REQUIRED WORK:
Below this line is a set of entries; quote exactly the lines from the line that contains "- TensorE has" to the line that contains "- The stall", both lines included.

Stored data entries:
--------------------------------
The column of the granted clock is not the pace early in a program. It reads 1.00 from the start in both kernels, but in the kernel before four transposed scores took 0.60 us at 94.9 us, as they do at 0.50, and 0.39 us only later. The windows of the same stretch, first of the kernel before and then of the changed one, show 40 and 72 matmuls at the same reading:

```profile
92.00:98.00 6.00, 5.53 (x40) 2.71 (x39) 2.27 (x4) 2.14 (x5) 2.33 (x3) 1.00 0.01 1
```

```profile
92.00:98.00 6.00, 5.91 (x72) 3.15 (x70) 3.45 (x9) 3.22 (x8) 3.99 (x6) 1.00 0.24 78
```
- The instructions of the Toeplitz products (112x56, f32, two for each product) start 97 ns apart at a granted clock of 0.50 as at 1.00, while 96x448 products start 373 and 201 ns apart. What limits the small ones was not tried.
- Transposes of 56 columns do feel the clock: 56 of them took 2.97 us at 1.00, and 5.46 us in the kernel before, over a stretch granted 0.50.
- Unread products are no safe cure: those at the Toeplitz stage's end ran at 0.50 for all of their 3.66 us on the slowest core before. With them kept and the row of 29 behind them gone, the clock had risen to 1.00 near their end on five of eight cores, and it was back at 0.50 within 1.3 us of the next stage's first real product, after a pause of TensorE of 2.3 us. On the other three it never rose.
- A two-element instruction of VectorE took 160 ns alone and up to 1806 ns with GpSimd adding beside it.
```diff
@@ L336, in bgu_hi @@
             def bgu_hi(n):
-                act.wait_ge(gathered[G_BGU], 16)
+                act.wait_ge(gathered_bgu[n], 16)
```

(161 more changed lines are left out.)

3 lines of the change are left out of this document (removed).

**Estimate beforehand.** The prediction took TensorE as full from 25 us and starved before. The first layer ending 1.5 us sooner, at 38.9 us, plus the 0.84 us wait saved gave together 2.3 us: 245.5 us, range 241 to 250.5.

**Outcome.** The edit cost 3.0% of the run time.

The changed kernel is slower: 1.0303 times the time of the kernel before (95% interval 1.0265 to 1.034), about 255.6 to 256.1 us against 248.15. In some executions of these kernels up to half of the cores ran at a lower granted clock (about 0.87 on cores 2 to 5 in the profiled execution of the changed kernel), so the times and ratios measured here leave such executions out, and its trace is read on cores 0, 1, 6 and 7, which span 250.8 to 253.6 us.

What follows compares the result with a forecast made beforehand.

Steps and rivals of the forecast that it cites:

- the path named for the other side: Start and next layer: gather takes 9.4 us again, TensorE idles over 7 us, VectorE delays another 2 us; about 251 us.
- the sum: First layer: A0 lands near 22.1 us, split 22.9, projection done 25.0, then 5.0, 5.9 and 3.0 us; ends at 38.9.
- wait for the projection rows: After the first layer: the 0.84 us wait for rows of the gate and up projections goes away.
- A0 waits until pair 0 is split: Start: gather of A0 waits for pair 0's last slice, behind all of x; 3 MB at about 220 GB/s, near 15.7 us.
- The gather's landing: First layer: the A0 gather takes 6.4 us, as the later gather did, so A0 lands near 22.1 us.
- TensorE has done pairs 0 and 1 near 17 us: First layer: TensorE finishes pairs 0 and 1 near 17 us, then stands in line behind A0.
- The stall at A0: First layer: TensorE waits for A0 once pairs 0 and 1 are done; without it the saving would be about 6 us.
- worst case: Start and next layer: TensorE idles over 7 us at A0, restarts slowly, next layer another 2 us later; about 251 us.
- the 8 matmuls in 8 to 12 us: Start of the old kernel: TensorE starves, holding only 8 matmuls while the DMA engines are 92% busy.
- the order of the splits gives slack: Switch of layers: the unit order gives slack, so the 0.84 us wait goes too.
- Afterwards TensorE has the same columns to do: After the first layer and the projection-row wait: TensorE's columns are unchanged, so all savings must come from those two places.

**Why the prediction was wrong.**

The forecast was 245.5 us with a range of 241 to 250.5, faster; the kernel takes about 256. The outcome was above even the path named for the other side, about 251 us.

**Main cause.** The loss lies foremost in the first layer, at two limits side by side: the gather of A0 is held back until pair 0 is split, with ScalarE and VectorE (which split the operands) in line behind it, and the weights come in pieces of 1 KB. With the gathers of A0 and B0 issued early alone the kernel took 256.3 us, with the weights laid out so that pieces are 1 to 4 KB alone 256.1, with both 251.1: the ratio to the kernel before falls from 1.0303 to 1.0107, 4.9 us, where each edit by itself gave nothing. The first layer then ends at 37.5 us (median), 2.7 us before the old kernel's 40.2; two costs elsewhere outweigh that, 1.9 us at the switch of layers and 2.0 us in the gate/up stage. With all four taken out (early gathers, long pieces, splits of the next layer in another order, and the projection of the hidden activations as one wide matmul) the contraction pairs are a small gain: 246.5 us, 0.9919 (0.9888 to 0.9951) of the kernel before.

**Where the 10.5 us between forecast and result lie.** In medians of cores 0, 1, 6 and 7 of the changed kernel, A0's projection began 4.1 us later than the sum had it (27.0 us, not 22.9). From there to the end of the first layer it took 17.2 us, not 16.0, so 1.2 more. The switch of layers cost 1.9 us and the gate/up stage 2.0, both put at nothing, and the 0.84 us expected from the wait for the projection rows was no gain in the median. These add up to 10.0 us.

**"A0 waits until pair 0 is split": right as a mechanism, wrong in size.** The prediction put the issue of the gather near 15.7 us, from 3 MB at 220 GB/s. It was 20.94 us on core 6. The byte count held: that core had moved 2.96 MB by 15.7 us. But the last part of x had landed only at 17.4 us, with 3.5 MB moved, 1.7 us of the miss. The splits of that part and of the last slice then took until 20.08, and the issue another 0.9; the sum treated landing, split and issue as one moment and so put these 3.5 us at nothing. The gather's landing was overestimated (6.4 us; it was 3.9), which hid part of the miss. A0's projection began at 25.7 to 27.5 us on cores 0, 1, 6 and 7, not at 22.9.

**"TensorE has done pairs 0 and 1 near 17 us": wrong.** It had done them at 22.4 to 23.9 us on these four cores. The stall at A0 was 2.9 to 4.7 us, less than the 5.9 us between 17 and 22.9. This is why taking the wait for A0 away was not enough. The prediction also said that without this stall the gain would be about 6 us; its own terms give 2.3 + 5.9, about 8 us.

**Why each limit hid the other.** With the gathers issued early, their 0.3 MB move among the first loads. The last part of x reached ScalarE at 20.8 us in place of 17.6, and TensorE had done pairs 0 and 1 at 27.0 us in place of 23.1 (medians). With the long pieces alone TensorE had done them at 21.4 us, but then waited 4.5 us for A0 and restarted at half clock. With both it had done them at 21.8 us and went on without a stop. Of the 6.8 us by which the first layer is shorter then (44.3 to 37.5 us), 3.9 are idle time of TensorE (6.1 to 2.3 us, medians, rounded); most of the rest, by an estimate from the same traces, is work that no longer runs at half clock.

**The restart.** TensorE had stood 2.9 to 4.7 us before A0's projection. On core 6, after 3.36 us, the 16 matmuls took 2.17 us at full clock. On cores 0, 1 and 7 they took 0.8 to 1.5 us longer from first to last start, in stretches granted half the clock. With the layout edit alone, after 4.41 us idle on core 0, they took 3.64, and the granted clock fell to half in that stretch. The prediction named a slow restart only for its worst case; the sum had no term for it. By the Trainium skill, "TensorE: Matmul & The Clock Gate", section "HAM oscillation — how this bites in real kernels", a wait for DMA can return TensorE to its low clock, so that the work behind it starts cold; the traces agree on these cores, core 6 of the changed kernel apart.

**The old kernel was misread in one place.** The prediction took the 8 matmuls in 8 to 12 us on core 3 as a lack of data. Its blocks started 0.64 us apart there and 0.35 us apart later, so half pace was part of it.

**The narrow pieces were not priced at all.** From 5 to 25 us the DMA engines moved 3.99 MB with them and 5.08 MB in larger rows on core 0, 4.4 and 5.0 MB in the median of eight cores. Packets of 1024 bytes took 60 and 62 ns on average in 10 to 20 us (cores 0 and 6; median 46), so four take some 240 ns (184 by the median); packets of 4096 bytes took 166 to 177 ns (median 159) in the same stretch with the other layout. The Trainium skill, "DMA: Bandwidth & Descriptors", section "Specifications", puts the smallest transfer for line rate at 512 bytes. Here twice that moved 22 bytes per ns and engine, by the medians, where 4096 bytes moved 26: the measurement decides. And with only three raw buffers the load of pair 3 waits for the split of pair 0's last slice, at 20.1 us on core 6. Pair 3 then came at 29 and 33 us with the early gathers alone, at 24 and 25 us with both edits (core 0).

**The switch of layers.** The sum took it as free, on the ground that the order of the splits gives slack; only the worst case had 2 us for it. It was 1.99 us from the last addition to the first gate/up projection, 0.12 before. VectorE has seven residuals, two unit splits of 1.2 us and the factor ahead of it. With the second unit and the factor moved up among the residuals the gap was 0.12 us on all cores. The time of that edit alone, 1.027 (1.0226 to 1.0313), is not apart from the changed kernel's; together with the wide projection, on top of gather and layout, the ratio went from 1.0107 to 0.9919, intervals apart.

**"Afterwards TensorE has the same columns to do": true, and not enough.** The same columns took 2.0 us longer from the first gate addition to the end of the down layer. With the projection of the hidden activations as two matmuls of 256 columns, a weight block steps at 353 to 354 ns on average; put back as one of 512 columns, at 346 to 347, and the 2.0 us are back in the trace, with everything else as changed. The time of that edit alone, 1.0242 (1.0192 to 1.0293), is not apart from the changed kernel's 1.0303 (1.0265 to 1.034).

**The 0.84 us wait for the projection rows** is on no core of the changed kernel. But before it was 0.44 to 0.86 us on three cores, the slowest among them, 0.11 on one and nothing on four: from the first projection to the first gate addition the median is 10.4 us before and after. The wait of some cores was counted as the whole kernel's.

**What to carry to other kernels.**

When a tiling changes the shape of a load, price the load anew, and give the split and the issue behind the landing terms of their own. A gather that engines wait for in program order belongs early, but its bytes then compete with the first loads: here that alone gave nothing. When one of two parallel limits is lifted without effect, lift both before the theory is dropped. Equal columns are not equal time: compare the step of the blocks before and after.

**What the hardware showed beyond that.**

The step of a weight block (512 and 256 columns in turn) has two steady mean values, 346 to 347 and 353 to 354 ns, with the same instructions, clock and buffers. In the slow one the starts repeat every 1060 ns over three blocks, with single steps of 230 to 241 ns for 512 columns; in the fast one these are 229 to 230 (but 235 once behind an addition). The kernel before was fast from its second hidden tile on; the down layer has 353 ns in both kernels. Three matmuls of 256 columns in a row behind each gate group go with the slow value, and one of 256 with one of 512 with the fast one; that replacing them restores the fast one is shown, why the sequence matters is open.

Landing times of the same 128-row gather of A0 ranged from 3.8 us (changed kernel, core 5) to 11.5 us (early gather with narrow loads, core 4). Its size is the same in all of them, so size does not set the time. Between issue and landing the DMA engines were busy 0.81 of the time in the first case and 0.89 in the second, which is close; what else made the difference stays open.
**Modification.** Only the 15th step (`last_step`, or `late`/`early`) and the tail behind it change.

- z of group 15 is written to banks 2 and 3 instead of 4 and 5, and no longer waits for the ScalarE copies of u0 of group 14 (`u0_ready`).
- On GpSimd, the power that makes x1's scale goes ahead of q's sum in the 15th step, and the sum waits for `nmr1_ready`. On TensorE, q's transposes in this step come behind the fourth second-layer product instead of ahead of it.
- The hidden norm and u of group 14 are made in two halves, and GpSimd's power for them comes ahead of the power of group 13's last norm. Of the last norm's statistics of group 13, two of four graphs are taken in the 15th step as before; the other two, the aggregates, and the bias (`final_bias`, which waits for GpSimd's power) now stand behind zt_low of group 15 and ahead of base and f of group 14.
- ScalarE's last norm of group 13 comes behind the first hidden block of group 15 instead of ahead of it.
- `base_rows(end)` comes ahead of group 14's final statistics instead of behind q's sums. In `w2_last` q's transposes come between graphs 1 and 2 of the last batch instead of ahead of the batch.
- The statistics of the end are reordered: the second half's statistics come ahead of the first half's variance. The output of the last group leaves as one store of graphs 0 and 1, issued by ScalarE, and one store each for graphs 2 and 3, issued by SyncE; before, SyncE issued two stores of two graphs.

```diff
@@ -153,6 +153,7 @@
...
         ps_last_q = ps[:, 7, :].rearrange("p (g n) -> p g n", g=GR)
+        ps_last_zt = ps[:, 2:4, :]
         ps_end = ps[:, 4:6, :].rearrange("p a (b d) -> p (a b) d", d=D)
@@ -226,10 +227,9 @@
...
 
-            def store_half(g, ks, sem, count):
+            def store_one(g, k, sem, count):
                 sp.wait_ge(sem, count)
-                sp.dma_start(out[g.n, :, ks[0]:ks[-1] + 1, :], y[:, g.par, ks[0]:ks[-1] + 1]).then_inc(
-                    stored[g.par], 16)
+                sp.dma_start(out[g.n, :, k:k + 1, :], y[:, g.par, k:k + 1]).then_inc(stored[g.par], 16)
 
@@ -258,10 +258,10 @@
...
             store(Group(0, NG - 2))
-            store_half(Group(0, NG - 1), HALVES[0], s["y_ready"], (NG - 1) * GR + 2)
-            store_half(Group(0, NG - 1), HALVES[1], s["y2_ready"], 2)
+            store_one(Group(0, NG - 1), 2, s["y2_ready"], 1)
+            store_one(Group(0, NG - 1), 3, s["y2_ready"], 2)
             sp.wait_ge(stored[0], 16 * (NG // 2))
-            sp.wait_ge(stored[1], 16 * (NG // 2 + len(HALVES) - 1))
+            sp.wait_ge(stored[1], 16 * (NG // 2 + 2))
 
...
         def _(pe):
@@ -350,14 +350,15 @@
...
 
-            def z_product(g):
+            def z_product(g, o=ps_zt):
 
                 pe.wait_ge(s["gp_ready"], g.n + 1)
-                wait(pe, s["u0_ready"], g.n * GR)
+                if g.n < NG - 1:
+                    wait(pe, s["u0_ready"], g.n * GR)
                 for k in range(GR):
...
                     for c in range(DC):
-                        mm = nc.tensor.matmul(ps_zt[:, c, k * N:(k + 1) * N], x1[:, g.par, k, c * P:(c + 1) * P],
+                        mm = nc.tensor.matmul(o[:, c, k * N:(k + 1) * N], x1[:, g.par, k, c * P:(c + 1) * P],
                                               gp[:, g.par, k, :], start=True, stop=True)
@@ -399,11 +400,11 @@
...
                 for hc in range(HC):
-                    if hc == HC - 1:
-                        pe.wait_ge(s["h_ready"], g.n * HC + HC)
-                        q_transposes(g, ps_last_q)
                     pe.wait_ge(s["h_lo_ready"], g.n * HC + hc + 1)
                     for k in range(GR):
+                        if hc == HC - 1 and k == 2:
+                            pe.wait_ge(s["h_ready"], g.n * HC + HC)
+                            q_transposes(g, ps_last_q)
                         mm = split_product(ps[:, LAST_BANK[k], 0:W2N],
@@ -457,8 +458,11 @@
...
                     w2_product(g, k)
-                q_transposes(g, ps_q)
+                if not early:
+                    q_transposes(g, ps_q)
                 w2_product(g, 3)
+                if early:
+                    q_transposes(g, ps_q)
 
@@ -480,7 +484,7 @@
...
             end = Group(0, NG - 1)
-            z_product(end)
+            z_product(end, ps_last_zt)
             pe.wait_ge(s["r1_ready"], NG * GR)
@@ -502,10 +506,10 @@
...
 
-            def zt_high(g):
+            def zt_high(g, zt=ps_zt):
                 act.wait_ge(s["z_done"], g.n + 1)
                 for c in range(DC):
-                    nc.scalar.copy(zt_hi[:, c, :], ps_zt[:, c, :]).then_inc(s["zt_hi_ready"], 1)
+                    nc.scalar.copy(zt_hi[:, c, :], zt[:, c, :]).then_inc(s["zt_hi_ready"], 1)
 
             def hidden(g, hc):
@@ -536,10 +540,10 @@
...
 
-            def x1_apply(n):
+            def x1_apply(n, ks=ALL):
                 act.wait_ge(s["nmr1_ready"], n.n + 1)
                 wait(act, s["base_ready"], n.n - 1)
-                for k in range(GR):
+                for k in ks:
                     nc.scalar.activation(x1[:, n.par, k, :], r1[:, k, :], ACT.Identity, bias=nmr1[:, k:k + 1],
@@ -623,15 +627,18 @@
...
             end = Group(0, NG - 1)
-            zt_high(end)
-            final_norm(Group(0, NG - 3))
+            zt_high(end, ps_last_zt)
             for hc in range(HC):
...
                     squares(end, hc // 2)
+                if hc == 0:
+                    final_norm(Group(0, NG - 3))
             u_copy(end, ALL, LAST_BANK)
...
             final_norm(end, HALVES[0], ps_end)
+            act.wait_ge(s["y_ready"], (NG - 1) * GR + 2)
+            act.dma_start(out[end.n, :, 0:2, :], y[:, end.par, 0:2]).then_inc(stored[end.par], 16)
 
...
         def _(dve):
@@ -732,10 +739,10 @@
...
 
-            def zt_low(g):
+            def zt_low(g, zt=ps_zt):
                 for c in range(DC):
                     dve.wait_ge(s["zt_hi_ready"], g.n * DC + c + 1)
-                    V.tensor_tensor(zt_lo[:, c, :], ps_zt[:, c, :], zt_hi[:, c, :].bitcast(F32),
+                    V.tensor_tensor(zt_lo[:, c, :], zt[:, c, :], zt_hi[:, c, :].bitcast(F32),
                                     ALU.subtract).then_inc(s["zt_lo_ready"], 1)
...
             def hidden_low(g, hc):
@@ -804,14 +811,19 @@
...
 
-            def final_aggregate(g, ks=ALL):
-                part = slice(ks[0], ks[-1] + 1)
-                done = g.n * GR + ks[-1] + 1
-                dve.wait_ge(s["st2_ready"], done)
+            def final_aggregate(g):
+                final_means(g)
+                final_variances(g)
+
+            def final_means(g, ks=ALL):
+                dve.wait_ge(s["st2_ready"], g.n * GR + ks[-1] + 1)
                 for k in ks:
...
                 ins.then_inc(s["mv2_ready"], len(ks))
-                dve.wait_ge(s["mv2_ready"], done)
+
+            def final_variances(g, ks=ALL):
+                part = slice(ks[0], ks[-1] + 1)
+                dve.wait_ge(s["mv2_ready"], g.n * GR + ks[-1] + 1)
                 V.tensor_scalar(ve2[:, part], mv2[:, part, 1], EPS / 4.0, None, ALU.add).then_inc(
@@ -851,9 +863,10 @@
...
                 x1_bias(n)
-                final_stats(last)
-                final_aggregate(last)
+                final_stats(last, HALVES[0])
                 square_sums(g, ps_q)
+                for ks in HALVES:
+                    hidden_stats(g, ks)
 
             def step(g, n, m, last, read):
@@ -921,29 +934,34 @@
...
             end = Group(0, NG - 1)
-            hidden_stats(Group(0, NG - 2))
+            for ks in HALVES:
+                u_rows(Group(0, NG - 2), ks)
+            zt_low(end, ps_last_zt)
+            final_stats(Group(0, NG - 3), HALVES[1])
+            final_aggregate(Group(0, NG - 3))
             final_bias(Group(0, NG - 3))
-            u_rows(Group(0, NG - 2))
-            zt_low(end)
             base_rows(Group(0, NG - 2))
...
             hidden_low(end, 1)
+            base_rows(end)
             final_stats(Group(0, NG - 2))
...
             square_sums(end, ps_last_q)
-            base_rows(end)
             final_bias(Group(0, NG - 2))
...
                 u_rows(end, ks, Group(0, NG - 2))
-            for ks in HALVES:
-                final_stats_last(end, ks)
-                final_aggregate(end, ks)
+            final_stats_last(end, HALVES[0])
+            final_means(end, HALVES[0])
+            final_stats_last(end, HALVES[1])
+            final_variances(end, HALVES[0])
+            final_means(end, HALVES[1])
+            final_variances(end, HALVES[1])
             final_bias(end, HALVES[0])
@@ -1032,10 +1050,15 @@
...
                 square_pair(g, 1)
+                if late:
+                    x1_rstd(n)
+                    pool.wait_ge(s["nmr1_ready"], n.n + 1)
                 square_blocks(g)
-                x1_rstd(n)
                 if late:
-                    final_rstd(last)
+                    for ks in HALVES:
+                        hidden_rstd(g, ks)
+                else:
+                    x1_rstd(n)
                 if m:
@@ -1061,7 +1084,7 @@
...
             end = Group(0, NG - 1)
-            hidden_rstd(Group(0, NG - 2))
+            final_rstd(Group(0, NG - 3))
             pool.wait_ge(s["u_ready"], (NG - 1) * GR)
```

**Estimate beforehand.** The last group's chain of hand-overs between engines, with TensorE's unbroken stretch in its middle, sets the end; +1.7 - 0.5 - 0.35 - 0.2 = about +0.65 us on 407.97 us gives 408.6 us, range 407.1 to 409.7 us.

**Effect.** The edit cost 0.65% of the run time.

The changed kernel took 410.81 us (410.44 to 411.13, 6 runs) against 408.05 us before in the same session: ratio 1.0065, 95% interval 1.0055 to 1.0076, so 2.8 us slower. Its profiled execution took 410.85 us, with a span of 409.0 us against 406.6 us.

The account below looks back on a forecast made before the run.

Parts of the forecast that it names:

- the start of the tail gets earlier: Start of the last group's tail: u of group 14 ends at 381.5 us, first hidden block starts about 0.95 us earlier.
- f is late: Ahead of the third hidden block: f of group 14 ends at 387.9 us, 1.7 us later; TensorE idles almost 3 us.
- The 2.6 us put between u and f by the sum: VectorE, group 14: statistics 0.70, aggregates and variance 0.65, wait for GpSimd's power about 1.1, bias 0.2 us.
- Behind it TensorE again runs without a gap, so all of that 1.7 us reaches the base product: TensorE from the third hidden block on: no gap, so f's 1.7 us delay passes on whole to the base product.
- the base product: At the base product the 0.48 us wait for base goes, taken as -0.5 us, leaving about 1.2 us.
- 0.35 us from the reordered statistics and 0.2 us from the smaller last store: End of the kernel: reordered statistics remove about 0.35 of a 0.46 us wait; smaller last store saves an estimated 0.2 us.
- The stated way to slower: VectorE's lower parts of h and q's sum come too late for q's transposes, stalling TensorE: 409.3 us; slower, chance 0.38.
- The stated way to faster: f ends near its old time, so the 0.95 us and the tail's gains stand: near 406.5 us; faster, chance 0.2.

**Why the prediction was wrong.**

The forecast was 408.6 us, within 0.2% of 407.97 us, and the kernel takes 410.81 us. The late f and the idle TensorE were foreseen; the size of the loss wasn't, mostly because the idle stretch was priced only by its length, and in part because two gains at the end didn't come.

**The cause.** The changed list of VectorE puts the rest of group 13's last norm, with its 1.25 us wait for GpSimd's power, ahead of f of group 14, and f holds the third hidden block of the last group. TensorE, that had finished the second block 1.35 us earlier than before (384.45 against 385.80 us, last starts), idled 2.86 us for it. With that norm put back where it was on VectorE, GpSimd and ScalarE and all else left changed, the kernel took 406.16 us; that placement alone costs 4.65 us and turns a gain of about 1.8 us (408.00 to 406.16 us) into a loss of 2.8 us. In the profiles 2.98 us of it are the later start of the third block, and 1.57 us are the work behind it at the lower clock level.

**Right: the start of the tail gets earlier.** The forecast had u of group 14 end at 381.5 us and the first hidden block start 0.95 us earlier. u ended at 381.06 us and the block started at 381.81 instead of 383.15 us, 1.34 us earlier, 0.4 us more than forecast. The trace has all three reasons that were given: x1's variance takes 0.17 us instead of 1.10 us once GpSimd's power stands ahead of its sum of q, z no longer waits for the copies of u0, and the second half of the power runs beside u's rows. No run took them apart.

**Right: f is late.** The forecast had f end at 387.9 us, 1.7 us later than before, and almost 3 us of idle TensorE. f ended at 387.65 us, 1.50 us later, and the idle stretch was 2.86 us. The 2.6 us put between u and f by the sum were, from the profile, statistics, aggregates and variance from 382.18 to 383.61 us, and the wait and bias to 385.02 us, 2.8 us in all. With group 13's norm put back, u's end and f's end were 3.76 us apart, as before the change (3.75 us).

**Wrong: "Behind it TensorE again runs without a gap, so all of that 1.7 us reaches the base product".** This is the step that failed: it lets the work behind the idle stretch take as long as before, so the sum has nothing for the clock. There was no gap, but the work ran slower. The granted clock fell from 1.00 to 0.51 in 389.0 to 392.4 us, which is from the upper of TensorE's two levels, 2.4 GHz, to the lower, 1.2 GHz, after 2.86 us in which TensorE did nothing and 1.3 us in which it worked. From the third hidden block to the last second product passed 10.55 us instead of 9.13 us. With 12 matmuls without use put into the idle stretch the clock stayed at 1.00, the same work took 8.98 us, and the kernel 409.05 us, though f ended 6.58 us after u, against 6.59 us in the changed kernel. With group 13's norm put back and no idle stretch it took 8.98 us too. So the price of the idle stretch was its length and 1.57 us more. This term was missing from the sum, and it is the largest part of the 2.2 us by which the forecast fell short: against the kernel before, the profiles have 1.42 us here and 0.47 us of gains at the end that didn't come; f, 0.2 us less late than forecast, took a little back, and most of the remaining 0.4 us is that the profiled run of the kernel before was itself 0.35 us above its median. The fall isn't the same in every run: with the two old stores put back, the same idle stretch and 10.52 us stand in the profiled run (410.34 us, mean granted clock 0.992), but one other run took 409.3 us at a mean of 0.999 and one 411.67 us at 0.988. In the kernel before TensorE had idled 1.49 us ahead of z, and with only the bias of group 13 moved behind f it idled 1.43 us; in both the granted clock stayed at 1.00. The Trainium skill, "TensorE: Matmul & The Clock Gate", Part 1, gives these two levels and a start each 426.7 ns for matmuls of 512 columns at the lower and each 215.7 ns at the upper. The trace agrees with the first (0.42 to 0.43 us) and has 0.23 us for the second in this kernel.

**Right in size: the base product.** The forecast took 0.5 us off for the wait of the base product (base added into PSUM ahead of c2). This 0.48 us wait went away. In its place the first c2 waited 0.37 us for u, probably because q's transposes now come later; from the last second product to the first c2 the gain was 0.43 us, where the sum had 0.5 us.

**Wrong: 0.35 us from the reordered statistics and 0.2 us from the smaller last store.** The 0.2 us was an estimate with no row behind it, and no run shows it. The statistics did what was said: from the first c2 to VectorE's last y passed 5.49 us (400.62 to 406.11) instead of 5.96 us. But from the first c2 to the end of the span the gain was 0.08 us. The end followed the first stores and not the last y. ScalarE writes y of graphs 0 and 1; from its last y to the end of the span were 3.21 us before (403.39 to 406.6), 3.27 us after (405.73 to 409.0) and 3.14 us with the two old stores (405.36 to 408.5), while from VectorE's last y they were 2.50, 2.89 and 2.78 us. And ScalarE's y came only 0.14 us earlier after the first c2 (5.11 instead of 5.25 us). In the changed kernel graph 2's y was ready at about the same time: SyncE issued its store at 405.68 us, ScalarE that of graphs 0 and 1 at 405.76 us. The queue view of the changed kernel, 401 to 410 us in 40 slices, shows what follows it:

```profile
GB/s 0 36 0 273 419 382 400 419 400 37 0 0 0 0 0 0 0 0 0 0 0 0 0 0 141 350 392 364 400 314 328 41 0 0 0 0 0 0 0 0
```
--------------------------------
YOUR SOLUTION:
- TensorE has done pairs 0 and 1 near 17 us: First layer: TensorE finishes pairs 0 and 1 near 17 us, then stands in line behind A0.
- The stall at A0: First layer: TensorE waits for A0 once pairs 0 and 1 are done; without it the saving would be about 6 us.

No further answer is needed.